A more complete example can be found in this gist.

A quick implementation would be https://github.com/apache/incubator-tvm/pull/5050, to directly emit call nodes when doing LLVM codegen if the pragma is detected.

Discussion

Is the form of pragma suitable for expressing this kind of operation?
Are the names prologue and epilogue expressive?
The call nodes are directly emitted in LLVM codegen backend in the pull request. Is this the correct / preferred way to do this?

tqchen · March 25, 2020, 12:00am

Thanks for the RFC, I think the proposed pragma is reasonable. However, in terms of implementation. It would be great if we do a rewriting pass(like in lower_tvm_intrin) to lower it to call node before we codegen, so we do not need to handle these pragmas in the codegen phase.

It would also be great if you can propose a few alternative API names, so others can pick among choices

tqchen · March 25, 2020, 12:01am

cc @liangfu @yzhliu @ajtulloch @vinx13 @thierry would love to know your thoughts

KireinaHoro · March 25, 2020, 1:53am

For alternative names, I’ve been thinking about some, but chose prologue/epilogue because of the consistency between the two (pro/epi -logue). Some alternatives I’ve considered:

preamble/conclusion
before_body/after_body
pre/post

Regarding the implementation, I’m not familiar with the lower passes (yet), so I just coded a quick one in LLVM codegen. In fact I’ve recently hacked the implementation into CodeGenC as well (I’m playing with MicroTVM), and I agree that this would probably be done at some higher level, but I’d need some assistance.

ajtulloch · March 25, 2020, 2:50am

Couldn’t this be implemented as a custom IR pass (in Python or C++) instead of as a new scheduling primitive? This is essentially taking the body b of a For and replacing it with Block(prologue, b, epilogue) right?

KireinaHoro · March 25, 2020, 3:00am

That should be doable as well. I think that should be a Block(prologue, For, epilogue) though, as we still want the loop, not just the body.

However, I’m wondering if this would become a common pattern used for many targets. So far, non-trivial accelerators with the RoCC interface would require this pattern to ensure memory consistency, and I’m anticipating that more heterogeneous SoCs may benefit from this pattern, not just for memory consistency (e.g. enabling a power-hungry device prior to computation and disabling it afterwards).

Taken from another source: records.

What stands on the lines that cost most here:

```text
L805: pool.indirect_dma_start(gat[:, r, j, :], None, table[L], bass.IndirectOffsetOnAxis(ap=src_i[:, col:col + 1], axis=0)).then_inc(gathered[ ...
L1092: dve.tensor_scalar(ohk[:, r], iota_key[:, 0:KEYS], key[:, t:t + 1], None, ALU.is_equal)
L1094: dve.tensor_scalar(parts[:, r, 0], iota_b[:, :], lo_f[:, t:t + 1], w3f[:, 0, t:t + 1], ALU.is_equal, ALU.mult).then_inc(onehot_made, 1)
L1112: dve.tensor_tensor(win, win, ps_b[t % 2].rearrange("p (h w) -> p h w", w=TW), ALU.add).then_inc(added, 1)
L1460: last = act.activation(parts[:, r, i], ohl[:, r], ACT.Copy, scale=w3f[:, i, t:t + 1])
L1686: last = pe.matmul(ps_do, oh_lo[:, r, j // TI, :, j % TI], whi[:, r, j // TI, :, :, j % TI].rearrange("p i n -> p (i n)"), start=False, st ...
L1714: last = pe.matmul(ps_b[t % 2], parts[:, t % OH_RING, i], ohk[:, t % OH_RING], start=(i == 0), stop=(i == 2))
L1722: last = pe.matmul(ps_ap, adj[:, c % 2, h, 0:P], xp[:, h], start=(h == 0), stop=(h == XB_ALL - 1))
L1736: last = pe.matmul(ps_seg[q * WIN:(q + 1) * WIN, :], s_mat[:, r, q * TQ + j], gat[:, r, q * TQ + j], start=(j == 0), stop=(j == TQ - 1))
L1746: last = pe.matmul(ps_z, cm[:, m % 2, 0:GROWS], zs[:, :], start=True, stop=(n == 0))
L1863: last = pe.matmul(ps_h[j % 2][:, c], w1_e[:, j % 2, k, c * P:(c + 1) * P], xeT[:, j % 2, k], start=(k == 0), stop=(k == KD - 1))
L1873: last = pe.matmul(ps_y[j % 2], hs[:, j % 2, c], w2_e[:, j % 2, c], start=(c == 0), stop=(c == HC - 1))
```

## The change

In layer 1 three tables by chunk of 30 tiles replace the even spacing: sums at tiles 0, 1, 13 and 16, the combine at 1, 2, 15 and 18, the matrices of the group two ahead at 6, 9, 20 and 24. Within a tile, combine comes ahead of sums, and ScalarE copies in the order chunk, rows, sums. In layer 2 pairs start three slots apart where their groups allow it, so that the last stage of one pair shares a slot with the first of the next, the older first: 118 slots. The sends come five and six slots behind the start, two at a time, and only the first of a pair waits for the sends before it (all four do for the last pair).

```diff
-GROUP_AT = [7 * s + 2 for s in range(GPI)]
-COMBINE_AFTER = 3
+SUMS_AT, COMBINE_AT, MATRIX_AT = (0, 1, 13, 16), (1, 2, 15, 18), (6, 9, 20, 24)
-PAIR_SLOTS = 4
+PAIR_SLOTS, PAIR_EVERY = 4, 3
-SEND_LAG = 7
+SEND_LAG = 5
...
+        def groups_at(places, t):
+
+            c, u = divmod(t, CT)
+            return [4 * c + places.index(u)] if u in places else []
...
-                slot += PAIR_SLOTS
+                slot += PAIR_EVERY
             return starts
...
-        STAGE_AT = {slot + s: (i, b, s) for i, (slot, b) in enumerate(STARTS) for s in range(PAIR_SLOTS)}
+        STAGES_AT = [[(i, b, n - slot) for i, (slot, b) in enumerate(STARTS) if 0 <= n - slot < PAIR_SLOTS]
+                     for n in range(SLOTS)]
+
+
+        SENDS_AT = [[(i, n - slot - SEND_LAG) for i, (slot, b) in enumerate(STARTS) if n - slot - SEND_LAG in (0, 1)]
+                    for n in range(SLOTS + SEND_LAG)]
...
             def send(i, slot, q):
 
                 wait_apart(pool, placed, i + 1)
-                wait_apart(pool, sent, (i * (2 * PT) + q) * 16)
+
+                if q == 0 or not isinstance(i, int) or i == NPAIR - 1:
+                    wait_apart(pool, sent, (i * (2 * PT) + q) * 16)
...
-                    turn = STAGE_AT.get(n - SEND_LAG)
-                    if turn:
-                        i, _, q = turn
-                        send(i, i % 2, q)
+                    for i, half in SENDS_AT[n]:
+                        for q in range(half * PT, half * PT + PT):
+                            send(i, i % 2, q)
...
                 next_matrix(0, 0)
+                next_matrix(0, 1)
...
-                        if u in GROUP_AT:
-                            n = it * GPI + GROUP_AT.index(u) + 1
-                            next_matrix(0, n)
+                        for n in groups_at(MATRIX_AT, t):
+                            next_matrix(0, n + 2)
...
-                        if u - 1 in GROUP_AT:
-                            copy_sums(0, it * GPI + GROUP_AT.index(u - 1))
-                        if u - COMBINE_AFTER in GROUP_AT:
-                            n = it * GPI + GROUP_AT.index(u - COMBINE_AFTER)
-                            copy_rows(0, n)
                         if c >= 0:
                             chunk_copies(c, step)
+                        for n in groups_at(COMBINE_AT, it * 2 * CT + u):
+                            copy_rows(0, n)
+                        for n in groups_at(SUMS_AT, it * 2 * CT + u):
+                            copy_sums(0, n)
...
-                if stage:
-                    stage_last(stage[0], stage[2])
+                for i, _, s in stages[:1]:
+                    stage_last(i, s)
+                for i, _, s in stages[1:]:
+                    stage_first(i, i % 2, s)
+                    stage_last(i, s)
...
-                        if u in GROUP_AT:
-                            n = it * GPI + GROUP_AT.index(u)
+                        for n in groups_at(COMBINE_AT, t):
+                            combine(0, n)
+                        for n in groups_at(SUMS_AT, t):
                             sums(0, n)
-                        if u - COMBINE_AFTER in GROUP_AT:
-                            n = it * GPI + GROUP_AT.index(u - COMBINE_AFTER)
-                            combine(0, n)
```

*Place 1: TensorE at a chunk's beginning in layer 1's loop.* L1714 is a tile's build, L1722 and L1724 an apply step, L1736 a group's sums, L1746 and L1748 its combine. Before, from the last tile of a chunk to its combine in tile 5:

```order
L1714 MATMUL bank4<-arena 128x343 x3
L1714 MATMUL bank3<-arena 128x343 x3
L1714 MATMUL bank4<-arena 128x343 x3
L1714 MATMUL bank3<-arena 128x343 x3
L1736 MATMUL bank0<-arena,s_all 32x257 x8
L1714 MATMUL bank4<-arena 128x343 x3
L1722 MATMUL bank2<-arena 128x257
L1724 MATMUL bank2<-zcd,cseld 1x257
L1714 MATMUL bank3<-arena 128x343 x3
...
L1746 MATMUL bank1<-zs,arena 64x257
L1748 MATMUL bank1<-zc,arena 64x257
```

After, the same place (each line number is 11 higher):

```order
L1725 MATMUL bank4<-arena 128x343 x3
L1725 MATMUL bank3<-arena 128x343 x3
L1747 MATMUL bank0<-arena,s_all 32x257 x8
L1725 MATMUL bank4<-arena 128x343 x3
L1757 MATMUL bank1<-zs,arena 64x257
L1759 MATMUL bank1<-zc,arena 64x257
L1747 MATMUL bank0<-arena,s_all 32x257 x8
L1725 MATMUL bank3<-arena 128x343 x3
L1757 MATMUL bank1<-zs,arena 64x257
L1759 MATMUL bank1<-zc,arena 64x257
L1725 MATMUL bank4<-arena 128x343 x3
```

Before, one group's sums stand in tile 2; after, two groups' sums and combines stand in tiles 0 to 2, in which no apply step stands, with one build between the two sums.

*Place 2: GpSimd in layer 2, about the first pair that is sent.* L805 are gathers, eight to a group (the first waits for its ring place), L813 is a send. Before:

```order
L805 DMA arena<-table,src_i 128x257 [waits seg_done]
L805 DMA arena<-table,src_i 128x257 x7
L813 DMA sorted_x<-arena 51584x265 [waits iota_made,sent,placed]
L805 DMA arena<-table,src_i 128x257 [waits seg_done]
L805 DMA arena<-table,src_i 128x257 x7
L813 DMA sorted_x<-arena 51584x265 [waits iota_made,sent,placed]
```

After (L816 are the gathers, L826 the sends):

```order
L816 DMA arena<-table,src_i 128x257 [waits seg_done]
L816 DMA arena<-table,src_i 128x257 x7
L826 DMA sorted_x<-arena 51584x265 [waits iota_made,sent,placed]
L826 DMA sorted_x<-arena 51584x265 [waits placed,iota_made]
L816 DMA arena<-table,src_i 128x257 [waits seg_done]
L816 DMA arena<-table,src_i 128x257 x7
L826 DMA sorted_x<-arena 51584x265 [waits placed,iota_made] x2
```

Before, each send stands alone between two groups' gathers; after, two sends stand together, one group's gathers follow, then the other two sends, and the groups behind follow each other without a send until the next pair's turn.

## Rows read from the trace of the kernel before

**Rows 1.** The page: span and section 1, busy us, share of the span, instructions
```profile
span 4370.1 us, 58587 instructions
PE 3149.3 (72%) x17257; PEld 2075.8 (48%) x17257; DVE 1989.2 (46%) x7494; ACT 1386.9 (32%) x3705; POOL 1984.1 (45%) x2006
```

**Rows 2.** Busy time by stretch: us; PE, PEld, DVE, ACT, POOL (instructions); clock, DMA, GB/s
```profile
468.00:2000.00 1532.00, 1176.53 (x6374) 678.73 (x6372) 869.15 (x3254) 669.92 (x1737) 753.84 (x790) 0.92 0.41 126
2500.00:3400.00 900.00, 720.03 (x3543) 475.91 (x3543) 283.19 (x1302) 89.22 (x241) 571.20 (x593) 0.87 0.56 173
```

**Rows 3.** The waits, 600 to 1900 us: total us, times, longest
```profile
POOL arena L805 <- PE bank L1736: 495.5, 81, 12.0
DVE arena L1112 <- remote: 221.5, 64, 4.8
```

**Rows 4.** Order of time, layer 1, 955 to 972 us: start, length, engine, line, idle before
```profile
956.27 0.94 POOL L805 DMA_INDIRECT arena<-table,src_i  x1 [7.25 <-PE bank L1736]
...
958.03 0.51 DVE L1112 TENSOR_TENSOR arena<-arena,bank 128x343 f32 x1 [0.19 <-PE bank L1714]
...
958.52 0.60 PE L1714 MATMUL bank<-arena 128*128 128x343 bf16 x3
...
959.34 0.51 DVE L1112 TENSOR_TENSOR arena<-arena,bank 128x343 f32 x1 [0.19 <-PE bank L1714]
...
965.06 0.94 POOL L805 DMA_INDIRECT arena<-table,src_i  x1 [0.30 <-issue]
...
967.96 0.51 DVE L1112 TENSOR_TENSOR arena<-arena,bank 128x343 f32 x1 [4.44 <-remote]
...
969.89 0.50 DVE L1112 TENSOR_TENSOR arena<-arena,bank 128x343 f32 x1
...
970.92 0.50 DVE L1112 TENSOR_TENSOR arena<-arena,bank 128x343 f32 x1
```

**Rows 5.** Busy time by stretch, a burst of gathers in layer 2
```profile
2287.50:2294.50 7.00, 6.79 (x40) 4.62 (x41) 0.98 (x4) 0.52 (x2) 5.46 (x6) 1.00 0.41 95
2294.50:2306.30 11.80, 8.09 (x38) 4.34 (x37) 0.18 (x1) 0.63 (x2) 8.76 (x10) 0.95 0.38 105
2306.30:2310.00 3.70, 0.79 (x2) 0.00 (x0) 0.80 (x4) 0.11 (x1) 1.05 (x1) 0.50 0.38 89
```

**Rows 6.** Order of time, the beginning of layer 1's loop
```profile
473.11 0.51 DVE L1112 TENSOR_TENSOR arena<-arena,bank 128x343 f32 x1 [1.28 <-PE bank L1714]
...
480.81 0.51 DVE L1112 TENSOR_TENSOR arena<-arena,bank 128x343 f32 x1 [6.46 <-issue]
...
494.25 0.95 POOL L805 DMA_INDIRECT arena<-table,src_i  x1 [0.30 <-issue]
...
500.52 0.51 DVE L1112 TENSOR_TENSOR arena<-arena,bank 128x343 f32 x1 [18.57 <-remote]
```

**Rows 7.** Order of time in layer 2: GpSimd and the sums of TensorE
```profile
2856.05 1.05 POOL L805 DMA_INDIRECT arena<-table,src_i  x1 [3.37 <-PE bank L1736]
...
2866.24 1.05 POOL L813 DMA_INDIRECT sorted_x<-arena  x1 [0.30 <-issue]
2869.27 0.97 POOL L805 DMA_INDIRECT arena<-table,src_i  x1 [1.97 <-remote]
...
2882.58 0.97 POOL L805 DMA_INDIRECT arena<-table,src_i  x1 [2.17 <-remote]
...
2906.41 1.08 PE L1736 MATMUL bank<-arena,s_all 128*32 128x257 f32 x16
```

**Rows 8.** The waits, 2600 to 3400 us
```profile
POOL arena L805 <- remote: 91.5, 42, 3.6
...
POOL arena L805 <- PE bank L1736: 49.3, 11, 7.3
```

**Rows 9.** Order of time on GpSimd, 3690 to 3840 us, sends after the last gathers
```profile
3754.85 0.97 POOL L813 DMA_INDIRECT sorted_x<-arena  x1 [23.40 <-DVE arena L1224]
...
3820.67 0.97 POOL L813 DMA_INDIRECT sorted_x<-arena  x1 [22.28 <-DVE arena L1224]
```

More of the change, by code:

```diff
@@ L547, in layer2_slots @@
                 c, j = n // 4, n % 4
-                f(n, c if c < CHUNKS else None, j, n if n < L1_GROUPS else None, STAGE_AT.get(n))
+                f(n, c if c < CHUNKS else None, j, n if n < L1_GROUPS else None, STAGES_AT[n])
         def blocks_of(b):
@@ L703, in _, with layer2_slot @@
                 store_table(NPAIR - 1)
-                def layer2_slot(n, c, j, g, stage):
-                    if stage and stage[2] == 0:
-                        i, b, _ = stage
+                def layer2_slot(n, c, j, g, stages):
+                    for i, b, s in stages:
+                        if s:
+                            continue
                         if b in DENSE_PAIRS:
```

tqchen · March 25, 2020, 3:47am

I agree with @ajtulloch that perhaps it would be helpful to explore if we can do that automatically.

For exmaple, we could write a custom pass that insert necessary memory fence(via a custom pass) when detecting the RW dependencies between the scratch pad and the data(when they corresponds to a different storage scope)

liangfu · March 25, 2020, 4:33am

IMHO, you suggested we might require an fence instructions to block the execution flow until data has been fully flushed back to DRAM. Therefore, I’m not quite sure do we really need prologue?

If what we really need is just epilogue pragma, I think barrier might be a better name for it. A typical implement of the barrier looks like

static void __attribute__((noinline)) barrier(int ncores)
{
  static volatile int sense;
  static volatile int count;
  static __thread int threadsense;

  __sync_synchronize();

  threadsense = !threadsense;
  if (__sync_fetch_and_add(&count, 1) == ncores-1)
  {
    count = 0;
    sense = threadsense;
  }
  else while(sense != threadsense)
    ;

  __sync_synchronize();
}

, which can be found at https://github.com/riscv/riscv-tests/blob/master/benchmarks/common/util.h#L44 .

KireinaHoro · March 25, 2020, 4:41am

For my current use case (RoCC accelerators), yes. Actually I do not even need a full-scale barrier between the cores: just an __asm__ volatile("fence"); would be sufficient. Like I’ve expressed in the previous reply, I’m wondering if there can actually be use cases for the prologue part, as it was just so tempting to add that for symmetry with epilogue. Otherwise, I do think something like barrier should be better. We might need to look into the semantics though, as barrier has its very meaning to enforce memory consistency between cores, but epilogue can accept arbitrary void(void) functions.